Quand un projet d’aménagement de cour d’école est amorcé, tout paraît possible et chacun a son idée en tête. Toutefois, la direction, les parents, les enseignants et les éducatrices du service de garde ont souvent des visions très différentes.

C’est là que le travail de Marie-B. Pasquier, architecte paysagiste pour la Coop d’aménagement Ici et Là, prend toute son importance. « Je me vois comme une médiatrice, explique-t-elle.
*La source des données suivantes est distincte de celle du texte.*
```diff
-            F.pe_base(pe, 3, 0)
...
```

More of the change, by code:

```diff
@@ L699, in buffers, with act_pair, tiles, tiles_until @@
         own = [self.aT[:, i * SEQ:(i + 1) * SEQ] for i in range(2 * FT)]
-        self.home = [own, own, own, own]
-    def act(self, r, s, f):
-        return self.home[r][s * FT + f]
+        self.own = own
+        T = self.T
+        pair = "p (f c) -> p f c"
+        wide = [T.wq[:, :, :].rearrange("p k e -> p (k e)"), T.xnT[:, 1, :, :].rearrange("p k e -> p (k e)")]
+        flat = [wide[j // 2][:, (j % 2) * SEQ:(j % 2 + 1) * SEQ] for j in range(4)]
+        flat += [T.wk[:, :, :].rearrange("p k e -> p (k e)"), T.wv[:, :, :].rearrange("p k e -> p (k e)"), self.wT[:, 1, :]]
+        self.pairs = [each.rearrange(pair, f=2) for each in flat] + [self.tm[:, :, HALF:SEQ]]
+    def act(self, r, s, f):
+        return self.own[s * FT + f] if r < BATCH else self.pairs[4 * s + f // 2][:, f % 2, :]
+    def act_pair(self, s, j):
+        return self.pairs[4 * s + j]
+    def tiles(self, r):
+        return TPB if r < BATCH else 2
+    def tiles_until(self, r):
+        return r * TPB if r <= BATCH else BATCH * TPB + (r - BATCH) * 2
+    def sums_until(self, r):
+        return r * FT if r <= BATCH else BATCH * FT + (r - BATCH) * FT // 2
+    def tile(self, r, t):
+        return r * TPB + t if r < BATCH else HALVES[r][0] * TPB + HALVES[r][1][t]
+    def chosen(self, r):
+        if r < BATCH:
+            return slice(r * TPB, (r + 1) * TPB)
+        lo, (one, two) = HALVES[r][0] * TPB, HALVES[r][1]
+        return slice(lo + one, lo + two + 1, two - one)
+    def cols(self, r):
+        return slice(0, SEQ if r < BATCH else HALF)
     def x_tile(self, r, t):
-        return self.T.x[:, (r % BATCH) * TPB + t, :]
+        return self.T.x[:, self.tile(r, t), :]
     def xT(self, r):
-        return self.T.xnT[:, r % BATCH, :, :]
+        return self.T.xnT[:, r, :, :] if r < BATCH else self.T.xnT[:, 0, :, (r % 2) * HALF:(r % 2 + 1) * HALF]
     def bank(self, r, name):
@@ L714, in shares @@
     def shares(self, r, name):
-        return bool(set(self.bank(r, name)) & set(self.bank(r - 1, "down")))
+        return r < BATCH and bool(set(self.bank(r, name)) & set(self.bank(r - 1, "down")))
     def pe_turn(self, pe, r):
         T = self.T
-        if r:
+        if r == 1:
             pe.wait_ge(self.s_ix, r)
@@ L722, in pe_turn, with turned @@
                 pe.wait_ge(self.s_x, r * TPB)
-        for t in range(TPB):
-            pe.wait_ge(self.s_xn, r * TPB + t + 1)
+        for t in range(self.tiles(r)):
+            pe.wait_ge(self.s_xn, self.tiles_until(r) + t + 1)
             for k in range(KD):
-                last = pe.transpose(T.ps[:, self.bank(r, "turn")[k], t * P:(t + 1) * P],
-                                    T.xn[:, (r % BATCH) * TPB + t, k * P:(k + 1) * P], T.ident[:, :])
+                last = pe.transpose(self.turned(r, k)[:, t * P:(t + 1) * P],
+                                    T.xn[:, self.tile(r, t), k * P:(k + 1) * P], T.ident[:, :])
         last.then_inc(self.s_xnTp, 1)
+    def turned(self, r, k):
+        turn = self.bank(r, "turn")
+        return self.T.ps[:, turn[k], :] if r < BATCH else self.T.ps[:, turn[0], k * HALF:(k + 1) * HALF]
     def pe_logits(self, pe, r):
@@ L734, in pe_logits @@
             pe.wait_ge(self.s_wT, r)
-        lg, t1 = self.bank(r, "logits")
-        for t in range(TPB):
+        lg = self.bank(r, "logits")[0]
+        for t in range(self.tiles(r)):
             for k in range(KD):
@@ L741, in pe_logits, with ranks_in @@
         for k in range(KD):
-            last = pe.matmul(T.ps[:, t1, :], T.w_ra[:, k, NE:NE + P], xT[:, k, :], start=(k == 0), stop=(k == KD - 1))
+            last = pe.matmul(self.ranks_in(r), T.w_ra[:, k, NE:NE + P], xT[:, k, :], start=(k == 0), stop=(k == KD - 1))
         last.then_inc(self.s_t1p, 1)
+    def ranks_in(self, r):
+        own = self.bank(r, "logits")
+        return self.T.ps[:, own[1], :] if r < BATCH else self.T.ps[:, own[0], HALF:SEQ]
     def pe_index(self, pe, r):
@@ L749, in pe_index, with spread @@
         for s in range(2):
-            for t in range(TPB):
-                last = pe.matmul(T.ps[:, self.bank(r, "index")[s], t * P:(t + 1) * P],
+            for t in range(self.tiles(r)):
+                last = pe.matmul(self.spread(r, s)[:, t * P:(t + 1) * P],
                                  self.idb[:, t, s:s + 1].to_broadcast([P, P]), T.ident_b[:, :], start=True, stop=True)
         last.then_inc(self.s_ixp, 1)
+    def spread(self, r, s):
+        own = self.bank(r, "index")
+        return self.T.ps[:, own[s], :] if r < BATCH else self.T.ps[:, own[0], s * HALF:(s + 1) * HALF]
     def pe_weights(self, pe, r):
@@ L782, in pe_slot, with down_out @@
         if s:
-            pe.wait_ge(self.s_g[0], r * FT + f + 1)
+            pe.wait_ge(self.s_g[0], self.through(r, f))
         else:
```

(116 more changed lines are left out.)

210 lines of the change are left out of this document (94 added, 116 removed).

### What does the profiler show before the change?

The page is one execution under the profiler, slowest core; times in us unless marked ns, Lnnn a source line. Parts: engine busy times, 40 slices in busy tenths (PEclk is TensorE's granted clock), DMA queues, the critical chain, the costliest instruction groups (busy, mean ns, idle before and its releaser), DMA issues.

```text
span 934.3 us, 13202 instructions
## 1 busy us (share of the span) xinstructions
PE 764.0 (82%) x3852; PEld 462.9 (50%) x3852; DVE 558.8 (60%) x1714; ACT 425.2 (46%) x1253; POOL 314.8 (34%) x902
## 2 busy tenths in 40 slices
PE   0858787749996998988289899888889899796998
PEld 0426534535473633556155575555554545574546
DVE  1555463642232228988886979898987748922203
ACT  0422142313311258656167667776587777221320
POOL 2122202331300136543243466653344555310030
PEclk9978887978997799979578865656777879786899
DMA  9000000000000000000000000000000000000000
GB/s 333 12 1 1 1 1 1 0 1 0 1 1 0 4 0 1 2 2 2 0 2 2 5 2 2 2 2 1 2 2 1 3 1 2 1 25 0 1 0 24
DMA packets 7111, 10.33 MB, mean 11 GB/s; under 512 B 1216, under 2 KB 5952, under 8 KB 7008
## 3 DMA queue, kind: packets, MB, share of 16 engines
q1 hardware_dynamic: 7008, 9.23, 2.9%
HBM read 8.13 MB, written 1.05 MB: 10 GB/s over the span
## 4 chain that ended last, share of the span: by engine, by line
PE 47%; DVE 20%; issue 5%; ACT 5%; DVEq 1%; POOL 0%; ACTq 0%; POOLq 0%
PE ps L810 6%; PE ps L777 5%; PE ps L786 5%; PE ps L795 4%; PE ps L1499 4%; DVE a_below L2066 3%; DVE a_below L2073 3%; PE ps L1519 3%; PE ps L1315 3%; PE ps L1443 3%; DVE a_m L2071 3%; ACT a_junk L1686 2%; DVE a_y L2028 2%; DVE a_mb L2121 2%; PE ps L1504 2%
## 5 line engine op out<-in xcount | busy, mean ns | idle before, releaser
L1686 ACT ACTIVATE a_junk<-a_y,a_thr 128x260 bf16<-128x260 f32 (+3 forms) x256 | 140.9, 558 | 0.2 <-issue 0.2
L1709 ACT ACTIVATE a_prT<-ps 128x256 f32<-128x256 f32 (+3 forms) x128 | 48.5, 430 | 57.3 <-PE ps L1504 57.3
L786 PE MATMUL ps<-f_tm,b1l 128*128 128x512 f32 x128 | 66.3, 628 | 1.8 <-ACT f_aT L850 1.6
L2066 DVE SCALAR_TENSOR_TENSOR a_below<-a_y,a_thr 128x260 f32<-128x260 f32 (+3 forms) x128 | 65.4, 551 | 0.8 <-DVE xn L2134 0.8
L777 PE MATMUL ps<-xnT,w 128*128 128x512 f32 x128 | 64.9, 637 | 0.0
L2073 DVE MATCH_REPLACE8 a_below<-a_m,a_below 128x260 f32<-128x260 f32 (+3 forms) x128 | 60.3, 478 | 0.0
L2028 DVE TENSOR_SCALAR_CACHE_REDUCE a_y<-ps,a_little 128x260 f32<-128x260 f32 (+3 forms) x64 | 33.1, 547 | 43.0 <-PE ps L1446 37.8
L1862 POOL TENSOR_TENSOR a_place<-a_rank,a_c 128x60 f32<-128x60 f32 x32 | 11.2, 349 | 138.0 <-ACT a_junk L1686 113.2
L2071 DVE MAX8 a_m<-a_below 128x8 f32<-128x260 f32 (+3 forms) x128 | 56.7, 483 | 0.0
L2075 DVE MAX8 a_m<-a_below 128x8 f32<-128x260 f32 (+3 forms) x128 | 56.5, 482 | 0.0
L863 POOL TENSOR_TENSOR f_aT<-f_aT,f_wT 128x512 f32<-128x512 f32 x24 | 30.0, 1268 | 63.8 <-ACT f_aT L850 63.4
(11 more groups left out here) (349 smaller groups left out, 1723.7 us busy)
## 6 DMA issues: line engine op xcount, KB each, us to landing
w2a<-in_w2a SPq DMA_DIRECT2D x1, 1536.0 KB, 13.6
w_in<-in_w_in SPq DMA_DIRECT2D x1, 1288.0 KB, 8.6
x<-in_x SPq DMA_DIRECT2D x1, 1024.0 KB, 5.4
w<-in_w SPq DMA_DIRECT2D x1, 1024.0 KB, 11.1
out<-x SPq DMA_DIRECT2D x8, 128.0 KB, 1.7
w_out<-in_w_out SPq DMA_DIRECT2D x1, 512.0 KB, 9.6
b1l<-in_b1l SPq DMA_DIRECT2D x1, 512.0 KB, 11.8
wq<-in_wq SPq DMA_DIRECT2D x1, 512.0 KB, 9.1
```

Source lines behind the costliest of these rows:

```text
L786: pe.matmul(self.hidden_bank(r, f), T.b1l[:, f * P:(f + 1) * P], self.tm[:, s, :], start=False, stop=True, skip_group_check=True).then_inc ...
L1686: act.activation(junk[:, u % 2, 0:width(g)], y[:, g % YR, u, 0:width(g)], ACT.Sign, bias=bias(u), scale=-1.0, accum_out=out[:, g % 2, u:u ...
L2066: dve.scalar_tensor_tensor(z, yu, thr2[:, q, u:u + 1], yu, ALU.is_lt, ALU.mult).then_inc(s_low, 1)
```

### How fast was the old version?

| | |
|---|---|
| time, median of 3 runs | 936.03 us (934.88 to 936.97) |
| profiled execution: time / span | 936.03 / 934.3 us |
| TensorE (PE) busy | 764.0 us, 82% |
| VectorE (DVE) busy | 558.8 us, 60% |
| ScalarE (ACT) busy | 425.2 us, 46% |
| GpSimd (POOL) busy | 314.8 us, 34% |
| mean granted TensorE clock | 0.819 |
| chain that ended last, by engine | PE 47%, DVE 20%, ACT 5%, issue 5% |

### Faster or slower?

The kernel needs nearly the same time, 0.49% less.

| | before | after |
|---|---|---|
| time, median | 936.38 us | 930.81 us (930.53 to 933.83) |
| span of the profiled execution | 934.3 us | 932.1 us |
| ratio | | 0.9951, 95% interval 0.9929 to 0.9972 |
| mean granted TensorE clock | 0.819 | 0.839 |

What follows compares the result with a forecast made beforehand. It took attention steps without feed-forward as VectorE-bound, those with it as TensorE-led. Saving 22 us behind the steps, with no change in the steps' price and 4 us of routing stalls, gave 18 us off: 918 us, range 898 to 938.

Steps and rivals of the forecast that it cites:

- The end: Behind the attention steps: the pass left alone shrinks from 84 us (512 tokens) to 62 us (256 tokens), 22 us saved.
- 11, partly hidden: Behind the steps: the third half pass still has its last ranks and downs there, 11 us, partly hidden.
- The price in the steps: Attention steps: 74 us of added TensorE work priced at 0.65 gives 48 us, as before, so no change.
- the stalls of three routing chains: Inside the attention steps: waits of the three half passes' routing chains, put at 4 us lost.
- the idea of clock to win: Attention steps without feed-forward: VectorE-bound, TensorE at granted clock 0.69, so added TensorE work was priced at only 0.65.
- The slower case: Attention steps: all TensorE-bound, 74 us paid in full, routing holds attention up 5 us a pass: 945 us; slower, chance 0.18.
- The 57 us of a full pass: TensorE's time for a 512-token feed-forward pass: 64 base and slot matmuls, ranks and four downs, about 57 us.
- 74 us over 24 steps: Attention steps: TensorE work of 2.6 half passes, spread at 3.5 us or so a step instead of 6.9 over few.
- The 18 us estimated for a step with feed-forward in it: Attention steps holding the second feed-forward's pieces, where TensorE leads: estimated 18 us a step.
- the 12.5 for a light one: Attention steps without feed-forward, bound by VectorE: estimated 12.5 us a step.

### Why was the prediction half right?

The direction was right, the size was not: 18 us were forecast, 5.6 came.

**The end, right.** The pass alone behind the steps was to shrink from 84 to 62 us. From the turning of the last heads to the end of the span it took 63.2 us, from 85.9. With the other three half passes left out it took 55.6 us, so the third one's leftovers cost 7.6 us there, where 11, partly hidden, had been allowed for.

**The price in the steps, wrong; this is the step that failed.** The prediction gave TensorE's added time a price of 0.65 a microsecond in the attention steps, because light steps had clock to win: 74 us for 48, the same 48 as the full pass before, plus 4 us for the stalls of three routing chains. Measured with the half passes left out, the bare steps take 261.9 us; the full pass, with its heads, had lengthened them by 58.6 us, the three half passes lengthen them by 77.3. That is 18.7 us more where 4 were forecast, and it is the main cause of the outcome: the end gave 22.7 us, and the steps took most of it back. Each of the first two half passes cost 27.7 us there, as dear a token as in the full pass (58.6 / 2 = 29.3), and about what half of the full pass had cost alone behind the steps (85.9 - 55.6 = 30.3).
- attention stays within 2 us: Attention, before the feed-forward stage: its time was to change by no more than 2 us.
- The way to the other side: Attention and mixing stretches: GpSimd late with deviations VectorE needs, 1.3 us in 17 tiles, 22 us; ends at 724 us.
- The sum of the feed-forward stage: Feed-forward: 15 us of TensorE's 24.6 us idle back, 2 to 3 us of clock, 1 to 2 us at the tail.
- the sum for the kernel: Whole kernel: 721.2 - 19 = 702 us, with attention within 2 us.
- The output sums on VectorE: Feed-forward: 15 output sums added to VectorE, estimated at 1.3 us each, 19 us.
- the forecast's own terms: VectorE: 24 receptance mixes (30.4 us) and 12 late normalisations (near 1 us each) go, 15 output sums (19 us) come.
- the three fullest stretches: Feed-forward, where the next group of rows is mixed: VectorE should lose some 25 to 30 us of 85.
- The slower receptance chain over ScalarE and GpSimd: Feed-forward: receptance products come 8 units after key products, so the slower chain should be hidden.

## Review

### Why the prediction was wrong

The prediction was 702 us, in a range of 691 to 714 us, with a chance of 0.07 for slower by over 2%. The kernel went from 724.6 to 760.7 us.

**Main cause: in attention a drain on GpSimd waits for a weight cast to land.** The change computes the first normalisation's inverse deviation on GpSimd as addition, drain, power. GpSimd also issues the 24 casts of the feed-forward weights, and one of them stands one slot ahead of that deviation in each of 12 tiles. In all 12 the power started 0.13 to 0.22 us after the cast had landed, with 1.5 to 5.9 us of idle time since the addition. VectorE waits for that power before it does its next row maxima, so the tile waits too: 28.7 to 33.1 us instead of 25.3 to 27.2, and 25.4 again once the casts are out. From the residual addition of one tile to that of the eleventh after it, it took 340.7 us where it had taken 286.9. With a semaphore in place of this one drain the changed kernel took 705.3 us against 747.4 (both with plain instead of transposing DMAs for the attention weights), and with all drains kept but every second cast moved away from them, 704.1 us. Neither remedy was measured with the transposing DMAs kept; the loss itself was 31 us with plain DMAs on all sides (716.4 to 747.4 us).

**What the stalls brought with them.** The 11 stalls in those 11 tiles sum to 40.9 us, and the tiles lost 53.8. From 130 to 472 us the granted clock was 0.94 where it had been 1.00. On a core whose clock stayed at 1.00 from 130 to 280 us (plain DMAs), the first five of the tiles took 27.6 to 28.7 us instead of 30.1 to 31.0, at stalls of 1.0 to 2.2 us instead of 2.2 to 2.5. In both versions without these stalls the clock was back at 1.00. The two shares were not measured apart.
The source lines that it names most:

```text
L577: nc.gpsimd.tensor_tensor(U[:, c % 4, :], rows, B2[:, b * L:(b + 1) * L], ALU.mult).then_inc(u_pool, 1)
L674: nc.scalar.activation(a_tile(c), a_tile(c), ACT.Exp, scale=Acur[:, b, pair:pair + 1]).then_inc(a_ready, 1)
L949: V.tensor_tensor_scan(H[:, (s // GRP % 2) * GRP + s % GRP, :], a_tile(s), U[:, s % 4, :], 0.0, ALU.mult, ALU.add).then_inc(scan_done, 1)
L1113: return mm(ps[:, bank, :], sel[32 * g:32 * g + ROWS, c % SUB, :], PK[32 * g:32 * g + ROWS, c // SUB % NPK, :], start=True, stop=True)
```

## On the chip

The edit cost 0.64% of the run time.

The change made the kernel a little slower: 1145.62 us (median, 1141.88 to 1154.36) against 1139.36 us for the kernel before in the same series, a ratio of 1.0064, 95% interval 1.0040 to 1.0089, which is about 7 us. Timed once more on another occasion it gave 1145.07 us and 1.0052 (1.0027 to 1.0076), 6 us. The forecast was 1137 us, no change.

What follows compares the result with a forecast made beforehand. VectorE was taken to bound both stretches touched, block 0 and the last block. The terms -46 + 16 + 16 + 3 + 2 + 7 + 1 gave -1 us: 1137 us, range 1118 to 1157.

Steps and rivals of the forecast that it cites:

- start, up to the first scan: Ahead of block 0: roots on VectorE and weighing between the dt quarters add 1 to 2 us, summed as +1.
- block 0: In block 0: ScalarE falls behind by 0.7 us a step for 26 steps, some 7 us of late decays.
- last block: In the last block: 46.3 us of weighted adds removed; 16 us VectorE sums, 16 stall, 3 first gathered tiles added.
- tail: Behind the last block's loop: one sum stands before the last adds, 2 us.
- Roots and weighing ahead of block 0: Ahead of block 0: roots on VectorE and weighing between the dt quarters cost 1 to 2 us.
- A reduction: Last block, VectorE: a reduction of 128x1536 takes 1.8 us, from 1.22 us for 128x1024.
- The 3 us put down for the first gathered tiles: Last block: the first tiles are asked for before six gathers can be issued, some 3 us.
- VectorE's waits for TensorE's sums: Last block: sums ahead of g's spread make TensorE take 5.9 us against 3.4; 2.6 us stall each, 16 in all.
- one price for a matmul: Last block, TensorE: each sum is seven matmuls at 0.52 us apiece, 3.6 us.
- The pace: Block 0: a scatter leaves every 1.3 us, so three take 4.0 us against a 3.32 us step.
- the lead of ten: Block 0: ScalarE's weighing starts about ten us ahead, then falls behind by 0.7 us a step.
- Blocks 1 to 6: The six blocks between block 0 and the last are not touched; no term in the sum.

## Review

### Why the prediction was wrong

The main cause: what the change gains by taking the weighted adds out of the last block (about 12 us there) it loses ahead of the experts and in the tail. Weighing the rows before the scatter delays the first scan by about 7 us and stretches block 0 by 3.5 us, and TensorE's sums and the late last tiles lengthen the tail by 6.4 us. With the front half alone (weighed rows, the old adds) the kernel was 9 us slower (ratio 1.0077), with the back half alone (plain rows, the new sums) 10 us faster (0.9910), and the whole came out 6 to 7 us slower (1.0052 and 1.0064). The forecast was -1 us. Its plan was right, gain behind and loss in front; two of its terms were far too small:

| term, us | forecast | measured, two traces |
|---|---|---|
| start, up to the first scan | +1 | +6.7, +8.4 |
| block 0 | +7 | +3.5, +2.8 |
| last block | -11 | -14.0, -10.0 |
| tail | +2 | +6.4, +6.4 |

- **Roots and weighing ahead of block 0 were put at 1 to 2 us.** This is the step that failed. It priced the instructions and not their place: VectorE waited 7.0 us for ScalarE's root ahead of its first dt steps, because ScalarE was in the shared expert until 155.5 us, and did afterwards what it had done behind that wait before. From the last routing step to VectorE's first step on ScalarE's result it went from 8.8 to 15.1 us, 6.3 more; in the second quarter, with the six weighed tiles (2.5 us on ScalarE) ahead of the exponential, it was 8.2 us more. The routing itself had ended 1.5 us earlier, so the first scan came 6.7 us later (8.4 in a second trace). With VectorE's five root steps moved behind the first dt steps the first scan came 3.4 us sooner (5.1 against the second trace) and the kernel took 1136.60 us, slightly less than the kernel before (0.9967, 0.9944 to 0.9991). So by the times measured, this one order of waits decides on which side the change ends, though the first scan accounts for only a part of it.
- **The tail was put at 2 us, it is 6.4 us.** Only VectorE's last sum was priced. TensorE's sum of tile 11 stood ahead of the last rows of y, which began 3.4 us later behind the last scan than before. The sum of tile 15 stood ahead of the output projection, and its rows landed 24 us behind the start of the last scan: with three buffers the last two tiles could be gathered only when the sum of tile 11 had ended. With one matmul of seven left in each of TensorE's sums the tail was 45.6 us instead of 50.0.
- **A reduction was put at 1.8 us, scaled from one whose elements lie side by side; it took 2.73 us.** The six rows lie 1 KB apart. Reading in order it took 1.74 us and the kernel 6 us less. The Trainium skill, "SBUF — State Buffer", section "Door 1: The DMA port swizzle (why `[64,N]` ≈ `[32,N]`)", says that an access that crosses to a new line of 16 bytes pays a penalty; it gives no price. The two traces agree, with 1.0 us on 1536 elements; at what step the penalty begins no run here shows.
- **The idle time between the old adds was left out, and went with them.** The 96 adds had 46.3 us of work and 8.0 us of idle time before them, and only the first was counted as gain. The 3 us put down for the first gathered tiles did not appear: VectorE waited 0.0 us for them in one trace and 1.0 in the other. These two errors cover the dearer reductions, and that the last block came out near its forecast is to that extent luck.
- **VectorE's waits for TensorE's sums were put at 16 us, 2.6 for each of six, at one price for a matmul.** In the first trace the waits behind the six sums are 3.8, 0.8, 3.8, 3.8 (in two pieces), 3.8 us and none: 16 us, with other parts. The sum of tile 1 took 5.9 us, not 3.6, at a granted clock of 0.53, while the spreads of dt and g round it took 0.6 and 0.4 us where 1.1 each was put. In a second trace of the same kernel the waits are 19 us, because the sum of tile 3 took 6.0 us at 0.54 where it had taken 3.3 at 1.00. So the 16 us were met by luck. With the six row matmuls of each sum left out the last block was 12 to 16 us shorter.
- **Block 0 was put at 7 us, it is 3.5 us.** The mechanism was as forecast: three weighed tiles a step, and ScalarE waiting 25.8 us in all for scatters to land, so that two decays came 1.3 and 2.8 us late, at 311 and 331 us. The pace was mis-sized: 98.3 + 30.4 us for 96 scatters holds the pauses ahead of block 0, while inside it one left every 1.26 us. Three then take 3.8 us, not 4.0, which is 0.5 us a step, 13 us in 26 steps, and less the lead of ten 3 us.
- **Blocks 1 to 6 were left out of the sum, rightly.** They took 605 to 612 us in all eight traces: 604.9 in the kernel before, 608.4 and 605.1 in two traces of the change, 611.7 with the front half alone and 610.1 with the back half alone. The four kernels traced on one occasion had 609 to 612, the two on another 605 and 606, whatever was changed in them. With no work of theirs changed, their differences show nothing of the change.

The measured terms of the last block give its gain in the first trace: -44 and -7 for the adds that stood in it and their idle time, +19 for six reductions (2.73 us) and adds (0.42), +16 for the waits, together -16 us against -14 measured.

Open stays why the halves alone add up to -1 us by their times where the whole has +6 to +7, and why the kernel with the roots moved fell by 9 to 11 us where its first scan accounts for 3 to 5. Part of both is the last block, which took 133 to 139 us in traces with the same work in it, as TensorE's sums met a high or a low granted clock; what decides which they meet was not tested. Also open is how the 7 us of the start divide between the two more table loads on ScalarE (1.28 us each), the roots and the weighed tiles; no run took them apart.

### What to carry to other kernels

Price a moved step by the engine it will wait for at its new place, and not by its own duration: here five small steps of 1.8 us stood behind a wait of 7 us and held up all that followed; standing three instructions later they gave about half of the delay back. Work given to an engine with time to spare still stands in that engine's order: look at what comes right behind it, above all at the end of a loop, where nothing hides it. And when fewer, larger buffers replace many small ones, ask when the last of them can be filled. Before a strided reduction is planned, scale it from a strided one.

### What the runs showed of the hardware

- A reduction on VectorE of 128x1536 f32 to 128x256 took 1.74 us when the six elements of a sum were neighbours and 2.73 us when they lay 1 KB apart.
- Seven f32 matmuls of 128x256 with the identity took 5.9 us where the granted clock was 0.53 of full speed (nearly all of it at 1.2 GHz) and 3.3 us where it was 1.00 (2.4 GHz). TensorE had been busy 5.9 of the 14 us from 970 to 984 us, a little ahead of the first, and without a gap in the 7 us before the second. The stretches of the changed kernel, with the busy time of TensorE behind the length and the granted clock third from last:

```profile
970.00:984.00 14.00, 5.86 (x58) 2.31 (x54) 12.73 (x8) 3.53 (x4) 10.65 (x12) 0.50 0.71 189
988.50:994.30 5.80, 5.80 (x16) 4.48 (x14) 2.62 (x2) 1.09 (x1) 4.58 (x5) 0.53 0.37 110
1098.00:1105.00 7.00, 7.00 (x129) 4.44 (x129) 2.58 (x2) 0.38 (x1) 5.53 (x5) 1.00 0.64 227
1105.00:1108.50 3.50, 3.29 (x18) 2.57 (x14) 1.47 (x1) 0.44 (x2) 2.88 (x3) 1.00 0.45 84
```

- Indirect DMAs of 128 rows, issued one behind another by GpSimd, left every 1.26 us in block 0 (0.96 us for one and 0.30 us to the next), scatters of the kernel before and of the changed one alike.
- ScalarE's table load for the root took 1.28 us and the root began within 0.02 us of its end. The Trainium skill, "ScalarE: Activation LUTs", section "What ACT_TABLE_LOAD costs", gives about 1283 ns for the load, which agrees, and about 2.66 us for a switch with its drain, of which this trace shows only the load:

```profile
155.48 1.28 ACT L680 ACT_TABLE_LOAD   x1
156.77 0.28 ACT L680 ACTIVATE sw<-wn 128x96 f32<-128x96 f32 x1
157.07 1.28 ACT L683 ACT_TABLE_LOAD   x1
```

Je désamorce les tensions en amenant les différents acteurs sur un terrain commun et réaliste, c’est-à-dire en leur présentant des informations essentielles à leur réflexio, et auxquelles ils ne pensent pas spontanément. »

Crédit photo : Vivre en ville

Stationnement : une source de frictions

Marie-B. Pasquier explique qu’un des premiers conflits qui surgit dans un projet de cour d’école concerne bien souvent le stationnement. « Les parents trouvent qu’il y en a trop, et les enseignants, pas assez… » Autre source de divergence possible : une direction d’école qui veut une cour très esthétique et très équipée, pour rehausser l’image de l’école, alors que le service de garde souhaite un aménagement qui va, avant tout, favoriser le développement global des enfants. « Lorsque je présente mon analyse détaillée des lieux, les tensions s’atténuent, car tout le monde prend conscience du potentiel réel de la cour. »

Cette information, Marie-B. Pasquier tient à la présenter à l’ensemble des acteurs concernés. « Bien sûr, la direction, les enseignants et les parents doivent être représentés, mais le service de garde aussi, et j’ai une condition non négociable : le concierge doit être là, car il détient des informations concrètes sur la cour dont je ne peux me passer si je veux réaliser un aménagement adéquat », souligne-t-elle.

Les 5 angles d’analyse

Voici les points d’égale importance sur lesquels Marie-B. Pasquier se base pour réaliser son analyse :

1. Les caractéristiques de l’école

L’aménagement doit bien sûr tenir compte du nombre d’élèves et de la surface de la cour. Plus le nombre de mètres carrés par élève est restreint, plus la cour présente un potentiel de collision entre les enfants et avec les équipements.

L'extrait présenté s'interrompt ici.